Christian Enemark

Personal information
- Full name: Christian Enemark
- Date of birth: 20 January 1999 (age 27)
- Place of birth: Køge, Denmark
- Height: 1.83 m (6 ft 0 in)
- Position: Centre-back

Team information
- Current team: Hobro
- Number: 3

Youth career
- Herfølge
- 0000–2015: HB Køge
- 2015–2018: Brøndby

Senior career*
- Years: Team / Apps / (Gls)
- 2017–2019: Brøndby / 2 / (0)
- 2018–2019: → HB Køge (loan) / 19 / (0)
- 2019–2020: Næstved / 29 / (0)
- 2020–2021: AB / 26 / (2)
- 2021–2024: Næstved / 86 / (0)
- 2024–2025: Kolding / 15 / (0)
- 2025–: Hobro / 14 / (0)
- 2025: → Östersunds FK (loan) / 27 / (0)

International career
- 2014–2015: Denmark U16 / 4 / (0)
- 2015–2016: Denmark U17 / 11 / (0)
- 2017: Denmark U18 / 1 / (0)
- 2018: Denmark U19 / 1 / (0)

= Christian Enemark =

Danish footballer (born 1999)

Christian Enemark (born 20 January 1999) is a Danish professional footballer who plays as centre-back for Danish 1st Division club Hobro IK.

==Career==
===Brøndby===
Born in Køge, Enemark started playing football at Herfølge Boldklub, the mother club of HB Køge, and was promoted to HB Køge's U17 squad although he was a U15 player. On 15 January 2015, he was sold to Brøndby IF at the age of 15.

On 21 May 2017, Enemark made his official debut for Brøndby IF in a match against SønderjyskE where he played the entire game at right-back. The club announced on 8 January 2018, that Enemark had been permanently promoted to the first team together with goalkeeper Casper Hauervig. Enemark normal position was at centre back but he was promoted because the first team was missing a right back.

====HB Køge (loan)====
On 3 August 2018, Enemark was loaned out to his childhood club, HB Køge, in the second-tier 1st Division until the end of the season. Enemark had not made many appearances for Brøndby due to tough competition in defense.
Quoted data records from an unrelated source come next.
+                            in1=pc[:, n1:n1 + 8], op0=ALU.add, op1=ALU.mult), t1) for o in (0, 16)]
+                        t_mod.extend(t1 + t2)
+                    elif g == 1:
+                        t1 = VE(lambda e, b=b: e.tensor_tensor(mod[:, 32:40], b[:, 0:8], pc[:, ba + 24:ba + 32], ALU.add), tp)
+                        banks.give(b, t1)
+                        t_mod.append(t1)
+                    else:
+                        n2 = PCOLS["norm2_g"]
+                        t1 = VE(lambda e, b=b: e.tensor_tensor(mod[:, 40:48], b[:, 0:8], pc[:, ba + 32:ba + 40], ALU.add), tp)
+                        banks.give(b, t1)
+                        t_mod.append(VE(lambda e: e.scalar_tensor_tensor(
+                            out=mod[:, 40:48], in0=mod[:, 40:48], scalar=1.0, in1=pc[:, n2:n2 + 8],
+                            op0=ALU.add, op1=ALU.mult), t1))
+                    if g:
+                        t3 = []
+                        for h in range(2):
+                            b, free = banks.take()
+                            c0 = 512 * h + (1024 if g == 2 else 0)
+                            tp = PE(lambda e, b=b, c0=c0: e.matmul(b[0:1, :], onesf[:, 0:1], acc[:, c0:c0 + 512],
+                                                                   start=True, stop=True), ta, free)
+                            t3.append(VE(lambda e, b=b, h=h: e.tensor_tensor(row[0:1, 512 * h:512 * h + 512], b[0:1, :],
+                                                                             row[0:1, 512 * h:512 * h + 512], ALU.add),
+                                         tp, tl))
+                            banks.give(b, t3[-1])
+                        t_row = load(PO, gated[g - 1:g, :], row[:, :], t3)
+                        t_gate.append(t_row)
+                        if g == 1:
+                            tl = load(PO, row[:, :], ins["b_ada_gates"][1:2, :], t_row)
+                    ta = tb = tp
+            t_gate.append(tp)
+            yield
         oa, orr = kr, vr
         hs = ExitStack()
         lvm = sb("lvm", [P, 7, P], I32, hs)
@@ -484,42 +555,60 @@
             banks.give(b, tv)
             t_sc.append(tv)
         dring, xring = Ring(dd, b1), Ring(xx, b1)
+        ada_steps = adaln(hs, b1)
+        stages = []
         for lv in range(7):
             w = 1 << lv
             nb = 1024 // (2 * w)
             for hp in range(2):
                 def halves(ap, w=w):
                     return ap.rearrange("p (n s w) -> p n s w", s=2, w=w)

At the end of his loan spell at HB Køge, it was announced that Enemark would not receive a permanent contract with the club because the coaching staff failed to agree on the position in which he would be utilised. Enemark saw himself as a centre back, while the club wanted to use him as a right back.

On 7 June 2019, Brøndby announced that Enemark would leave the club following the return from his loan spell at HB Køge, as his contract with the club expired.

===Næstved===
On 11 June 2019, it was confirmed, that Enemark had joined 1st Division club Næstved Boldklub.

===AB===
On 29 August 2020, Enemark moved to Akademisk Boldklub (AB) in the third-tier 2nd Division. There, he was appointed vice-captain and gained the award of "Player of the Year".

===Return to Næstved===
In June 2021, it was announced that Enemark would return to Næstved.

===Kolding IF===
On 10 June 2024, recently promoted Danish 1st Division side Kolding IF confirmed that Enemark had signed a contract until June 2026. He made his debut for the club on 19 July, replacing Casper Jørgensen in the 95th minute of a 0–0 away draw against B.93 at Østerbro Stadium.

===Hobro IK===
On 31 January 2025 the Danish 1st Division club Hobro IK confirmed that Enemark joined the club on a deal until the end of 2026.
But due to an error with his player certificate, he was not registered, and Hobro IK had to loan him out to Swedish Superettan side Östersunds FK until 30 June 2025.
On 27 June 2025, it was announced the loan-deal was extended until 31 December 2025.